To structure that enquiry, the court referred to the factors listed in section 7(1) of the Children’s Act, highlighting that the matter engaged issues of parental responsibilities and rights concerning care, contact, and schooling, and that the dispute was materially connected to the child’s well-being within a home environment characterised by conflict. The court also referred to section 18(1) of the Children’s Act in identifying the parental responsibilities and rights that include caring for the child, maintaining contact, acting as guardian, and contributing to maintenance.


In addressing procedural objections, the court emphasised that in matters involving children the court sits as upper guardian, and that it may consider information relevant to best interests even where legal technicalities would ordinarily restrict the reception of such information. In that context, it relied on authority recognising wide powers and the principle that legal niceties should not frustrate the determination of a child’s best interests. This informed the court’s approach to condoning the respondent’s procedural shortcomings and proceeding to determine the matter substantively rather than on technical grounds.


On the merits, the court attached significant weight to the two expert reports. Dr Fabbro’s report was treated as establishing that, in the child’s circumstances, a regime should be designed to support psychological health and constructive relationships with both parents, but within a context where there were serious parental issues and where the child reported fear and anxiety towards the respondent arising from physical aggression. The court noted the expert’s classification of the respondent’s conduct (as reported) as child abuse and illegal, and treated that as directly relevant to the statutory best-interests factors, including the need to protect the child from physical and psychological harm and from exposure to violence or harmful behaviour.


The educational psychologist’s findings reinforced the court’s view that the home environment was not conducive to the child’s stability and emotional well-being, given the lack of warmth and experiences of intimidation. On that evidentiary footing, the court concluded that no basis had been established to reject the experts’ opinions and recommendations.


The court then considered the child’s own expressed preference, as communicated directly to the court, and treated it as supportive of the experts’ recommendations. The child indicated a preference to remain at the KwaZulu-Natal boarding school because it met his educational needs. The court weighed this preference together with the expert evidence about the home environment and the statutory framework requiring a stable and protective environment.


In the result, the court concluded that the child’s best interests were served by remaining at the current boarding school in KwaZulu-Natal, with primary residence continuing to vest in the applicant, while also crafting a structured contact regime, including supervised contact for the respondent and therapeutic interventions aimed at addressing emotional and behavioural difficulties and repairing relationships where appropriate. The court’s orders also included facilitative mechanisms aimed at reducing future conflict, including the availability of a parenting coordinator.


Outcome and Relief


The court granted final relief substantially aligned with the experts’ recommendations. It ordered that the minor child’s primary residency would continue to vest with the applicant on condition that the child continue attending boarding school at Michaelhouse (KwaZulu-Natal) and that the child’s secondary schooling should continue in a similar boarding arrangement at a suitable facility.


The court regulated contact by providing that the applicant would have contact consisting of half of every school holiday and reasonable telephonic and electronic communication in accordance with the rules of the school. The respondent was granted supervised contact, including reasonable telephonic and electronic communication, and supervised in-person contact for at least one week and at most two weeks of the school holidays, with no sleepover contact until an expert recommended otherwise. The respondent was made liable for the costs (if any) associated with supervised contact. The order permitted flexibility in scheduling and contemplated that arrangements could be revisited following a further assessment of the child’s best interests at an appropriate time.


The court further ordered that either party could appoint a parenting coordinator to assist with resolving disputes and implementing parenting and contact arrangements, and directed that both parties participate. It also ordered that the minor child should commence and/or continue psychotherapy, and that both parents should attend parental counselling, each bearing their own costs in that respect.


As to costs of the application, the court ordered that each party is liable for his or her own costs.

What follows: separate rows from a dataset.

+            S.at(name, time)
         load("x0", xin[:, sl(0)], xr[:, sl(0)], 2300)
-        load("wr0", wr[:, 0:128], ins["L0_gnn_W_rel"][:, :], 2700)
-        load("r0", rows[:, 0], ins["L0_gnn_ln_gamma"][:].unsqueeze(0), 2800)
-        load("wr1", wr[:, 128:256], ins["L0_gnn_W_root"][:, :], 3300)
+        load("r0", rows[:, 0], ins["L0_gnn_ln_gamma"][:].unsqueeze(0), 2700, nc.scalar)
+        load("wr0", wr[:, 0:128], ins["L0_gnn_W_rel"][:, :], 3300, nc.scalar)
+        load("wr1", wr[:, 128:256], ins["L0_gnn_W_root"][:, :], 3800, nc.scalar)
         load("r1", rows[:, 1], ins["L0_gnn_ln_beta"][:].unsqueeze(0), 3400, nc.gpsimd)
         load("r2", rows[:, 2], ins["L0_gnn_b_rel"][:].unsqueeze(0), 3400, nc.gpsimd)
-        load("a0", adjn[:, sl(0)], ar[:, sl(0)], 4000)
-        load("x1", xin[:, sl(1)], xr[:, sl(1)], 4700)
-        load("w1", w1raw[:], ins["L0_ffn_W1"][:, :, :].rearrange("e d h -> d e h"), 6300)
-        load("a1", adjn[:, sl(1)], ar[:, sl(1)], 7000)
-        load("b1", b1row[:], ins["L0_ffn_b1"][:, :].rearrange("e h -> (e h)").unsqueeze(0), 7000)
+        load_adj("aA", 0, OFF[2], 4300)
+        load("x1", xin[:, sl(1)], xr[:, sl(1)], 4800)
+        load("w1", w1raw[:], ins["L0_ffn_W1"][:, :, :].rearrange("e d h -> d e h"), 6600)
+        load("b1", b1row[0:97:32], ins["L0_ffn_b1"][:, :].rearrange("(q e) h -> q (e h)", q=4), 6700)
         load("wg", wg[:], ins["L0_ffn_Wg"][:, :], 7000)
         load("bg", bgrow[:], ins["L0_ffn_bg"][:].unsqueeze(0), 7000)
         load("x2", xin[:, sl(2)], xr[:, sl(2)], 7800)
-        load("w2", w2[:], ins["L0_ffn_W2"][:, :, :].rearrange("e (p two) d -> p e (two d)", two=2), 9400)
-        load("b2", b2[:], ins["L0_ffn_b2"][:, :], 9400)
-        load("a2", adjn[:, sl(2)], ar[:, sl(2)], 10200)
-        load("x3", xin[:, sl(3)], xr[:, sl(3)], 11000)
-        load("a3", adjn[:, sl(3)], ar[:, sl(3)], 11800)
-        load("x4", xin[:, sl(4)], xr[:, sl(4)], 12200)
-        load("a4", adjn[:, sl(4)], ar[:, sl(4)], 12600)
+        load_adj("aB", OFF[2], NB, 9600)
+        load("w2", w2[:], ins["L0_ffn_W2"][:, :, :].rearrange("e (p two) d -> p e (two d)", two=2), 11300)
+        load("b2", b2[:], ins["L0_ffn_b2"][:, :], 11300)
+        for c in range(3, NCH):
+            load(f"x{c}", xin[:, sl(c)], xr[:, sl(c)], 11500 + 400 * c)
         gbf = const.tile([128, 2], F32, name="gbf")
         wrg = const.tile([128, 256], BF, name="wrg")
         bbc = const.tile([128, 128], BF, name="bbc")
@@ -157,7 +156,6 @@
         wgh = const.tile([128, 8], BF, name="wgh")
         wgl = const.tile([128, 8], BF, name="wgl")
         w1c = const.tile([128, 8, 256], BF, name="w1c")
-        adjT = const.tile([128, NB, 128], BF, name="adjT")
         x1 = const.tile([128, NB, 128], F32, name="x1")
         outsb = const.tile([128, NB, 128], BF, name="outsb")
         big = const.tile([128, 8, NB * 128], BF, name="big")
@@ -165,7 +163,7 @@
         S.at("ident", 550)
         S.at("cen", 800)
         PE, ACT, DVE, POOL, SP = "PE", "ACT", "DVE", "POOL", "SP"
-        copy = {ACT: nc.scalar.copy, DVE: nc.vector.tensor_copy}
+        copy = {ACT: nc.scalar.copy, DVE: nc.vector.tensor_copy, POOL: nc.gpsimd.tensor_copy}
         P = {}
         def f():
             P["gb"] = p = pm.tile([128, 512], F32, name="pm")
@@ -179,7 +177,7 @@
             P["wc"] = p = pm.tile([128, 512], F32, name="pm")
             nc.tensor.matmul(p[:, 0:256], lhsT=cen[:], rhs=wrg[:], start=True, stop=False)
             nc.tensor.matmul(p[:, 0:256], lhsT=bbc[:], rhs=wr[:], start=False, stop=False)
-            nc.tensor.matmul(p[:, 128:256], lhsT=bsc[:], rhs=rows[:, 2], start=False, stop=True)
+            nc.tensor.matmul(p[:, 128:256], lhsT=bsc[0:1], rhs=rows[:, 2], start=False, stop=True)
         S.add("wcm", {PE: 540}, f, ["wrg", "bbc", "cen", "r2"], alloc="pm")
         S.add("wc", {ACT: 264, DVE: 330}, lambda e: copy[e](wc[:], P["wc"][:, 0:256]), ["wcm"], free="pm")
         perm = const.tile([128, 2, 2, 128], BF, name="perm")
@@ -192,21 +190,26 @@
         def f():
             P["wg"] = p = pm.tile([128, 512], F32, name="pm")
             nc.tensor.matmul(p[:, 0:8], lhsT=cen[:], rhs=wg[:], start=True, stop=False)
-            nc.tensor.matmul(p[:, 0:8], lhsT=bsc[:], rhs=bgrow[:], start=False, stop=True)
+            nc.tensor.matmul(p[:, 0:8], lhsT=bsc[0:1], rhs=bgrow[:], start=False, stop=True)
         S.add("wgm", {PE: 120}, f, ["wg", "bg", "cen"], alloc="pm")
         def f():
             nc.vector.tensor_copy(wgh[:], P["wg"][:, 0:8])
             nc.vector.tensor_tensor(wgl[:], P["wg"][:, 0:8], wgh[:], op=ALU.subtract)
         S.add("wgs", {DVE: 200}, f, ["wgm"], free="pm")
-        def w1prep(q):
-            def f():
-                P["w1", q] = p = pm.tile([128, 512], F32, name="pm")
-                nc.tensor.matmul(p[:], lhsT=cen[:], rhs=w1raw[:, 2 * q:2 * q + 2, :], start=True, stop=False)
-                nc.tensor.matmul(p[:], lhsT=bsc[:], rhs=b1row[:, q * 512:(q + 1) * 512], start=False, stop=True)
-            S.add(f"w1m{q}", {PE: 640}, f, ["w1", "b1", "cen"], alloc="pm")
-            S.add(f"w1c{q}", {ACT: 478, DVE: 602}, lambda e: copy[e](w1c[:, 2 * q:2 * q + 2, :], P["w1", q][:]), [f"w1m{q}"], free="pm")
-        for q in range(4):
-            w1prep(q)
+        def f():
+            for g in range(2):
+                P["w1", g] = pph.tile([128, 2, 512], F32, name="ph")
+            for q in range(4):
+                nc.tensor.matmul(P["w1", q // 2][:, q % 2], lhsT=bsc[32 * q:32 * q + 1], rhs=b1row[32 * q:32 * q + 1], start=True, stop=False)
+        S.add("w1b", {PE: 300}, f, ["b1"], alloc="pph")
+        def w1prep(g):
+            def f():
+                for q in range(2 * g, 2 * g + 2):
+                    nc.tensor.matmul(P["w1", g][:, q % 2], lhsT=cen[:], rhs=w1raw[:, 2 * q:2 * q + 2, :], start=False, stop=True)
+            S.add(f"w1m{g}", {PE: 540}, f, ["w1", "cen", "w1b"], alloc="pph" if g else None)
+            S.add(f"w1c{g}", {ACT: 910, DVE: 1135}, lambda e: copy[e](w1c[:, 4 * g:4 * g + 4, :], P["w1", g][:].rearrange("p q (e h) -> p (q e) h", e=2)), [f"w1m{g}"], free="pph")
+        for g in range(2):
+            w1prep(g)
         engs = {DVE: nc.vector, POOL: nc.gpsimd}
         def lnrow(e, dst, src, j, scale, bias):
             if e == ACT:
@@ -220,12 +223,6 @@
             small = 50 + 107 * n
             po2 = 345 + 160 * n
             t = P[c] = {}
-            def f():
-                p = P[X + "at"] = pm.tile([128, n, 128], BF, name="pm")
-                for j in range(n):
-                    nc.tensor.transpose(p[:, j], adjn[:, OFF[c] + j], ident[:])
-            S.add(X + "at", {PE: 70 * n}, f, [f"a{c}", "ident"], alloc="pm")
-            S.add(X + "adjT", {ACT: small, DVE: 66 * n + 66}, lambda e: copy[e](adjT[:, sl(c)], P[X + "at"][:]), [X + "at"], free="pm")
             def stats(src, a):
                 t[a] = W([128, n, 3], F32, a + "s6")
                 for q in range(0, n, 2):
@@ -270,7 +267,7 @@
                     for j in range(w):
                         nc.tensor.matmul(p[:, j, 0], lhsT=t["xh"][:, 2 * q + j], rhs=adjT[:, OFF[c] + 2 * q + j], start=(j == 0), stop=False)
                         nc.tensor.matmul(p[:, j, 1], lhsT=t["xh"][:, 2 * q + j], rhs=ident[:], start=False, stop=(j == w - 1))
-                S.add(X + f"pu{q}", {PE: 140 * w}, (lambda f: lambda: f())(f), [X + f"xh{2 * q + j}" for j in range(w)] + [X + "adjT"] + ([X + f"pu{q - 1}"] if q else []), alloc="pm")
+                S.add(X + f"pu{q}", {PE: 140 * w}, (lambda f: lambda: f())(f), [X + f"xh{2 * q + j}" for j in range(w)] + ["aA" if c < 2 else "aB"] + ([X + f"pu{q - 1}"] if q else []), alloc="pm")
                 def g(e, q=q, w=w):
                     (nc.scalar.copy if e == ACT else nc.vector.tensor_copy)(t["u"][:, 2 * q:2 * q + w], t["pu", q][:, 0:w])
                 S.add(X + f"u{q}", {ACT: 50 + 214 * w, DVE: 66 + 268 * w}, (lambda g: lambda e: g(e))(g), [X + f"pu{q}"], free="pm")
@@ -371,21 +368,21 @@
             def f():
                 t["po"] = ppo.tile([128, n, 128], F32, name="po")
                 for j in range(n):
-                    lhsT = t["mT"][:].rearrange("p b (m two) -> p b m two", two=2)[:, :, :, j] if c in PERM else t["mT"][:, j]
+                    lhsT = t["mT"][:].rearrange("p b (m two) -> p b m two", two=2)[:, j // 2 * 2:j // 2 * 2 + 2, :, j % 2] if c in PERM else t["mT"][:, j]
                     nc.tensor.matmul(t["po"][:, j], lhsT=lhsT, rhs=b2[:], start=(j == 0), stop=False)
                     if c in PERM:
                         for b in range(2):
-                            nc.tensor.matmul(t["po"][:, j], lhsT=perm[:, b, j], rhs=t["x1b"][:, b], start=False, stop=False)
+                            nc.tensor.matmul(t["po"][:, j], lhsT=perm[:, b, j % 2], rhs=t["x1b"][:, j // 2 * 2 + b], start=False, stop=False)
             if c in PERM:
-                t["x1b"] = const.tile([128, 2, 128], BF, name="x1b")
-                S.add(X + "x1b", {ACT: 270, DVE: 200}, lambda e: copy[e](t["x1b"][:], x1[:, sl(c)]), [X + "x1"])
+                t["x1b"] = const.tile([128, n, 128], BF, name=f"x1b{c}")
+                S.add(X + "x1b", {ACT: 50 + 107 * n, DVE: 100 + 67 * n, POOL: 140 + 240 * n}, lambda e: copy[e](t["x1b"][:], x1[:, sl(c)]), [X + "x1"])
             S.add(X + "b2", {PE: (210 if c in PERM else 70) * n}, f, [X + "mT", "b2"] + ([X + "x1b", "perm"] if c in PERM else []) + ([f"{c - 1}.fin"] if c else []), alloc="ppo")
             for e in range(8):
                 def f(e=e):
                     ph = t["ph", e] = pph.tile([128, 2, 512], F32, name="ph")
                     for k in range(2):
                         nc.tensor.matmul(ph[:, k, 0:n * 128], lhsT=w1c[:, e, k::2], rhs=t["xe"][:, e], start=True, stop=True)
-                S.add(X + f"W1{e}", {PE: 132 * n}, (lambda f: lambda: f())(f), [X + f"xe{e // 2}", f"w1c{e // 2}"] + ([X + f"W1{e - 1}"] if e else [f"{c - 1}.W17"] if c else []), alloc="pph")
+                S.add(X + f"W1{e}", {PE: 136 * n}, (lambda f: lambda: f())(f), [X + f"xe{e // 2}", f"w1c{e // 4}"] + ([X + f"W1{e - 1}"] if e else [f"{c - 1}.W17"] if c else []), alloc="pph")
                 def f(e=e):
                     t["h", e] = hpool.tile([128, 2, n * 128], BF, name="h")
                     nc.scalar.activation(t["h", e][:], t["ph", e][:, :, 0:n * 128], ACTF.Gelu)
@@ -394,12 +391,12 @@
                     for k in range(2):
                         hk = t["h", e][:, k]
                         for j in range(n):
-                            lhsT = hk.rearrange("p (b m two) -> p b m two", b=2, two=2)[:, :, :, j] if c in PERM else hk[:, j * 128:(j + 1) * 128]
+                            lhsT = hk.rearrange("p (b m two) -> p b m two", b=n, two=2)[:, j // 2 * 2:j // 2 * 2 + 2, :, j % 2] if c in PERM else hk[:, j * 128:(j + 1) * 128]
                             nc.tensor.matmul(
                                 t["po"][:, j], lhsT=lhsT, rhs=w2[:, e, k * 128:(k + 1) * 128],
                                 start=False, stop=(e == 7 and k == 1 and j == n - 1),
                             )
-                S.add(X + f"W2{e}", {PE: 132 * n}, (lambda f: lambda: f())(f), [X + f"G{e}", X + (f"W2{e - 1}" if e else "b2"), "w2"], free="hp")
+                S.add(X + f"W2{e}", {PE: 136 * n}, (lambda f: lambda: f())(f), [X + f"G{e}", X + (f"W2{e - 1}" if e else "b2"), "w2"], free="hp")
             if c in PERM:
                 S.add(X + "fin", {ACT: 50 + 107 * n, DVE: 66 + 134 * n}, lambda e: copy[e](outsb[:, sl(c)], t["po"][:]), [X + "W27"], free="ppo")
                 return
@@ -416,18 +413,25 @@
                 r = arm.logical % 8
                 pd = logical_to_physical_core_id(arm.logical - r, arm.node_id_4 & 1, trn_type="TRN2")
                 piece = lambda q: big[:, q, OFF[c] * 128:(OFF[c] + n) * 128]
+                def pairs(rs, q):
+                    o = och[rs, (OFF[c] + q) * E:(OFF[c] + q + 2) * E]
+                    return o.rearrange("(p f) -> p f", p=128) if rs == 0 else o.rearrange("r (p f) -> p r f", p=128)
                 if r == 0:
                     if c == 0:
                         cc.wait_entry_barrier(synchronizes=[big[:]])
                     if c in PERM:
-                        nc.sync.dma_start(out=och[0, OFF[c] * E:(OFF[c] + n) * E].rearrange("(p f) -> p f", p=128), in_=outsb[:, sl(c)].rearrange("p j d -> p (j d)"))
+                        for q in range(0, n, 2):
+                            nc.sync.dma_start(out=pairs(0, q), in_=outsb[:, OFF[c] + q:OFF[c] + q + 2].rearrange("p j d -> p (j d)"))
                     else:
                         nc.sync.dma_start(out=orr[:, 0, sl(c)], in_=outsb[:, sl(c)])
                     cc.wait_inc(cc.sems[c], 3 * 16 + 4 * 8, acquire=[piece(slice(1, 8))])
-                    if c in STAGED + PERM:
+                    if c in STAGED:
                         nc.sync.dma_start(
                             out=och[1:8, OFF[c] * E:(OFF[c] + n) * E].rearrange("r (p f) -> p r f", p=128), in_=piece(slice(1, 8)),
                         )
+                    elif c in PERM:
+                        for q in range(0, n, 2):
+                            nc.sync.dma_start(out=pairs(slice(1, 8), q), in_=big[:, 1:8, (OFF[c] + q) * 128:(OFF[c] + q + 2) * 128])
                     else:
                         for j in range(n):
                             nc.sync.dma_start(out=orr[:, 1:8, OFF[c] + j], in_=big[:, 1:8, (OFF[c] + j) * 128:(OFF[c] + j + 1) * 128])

The judgment recorded that it was varied to correct typographical errors, including correcting the boarding school name and correcting an error in the contact paragraph by replacing “Respondent” with “Applicant.”


Cases Cited


B v B (CA&R60/2017) [2018] ZAECGHC 74 (28 August 2018).


AD and Another v DW and Others (CCT48/07) [2007] ZACC 27; 2008 (3) SA 183 (CC); 2008 (4) BCLR 359 (CC) (7 December 2007).


Raduvha v Minister of Safety and Security and Another [2016] ZACC 24.


Legislation Cited


Constitution of the Republic of South Africa, 1996, section 28(2).


Children’s Act 38 of 2005, sections 7(1), 9, and 18(1).


Rules of Court Cited


No specific rule number was cited; the judgment referred generally to non-compliance with procedural requirements and the court’s decision to condone non-compliance in the best-interests enquiry.


Held


The court held that, applying the constitutional and statutory best-interests standard, the evidence before it—particularly the expert reports and the child’s expressed preference—supported the conclusion that the child’s best interests were served by remaining in a boarding school environment in KwaZulu-Natal rather than relocating to Gauteng.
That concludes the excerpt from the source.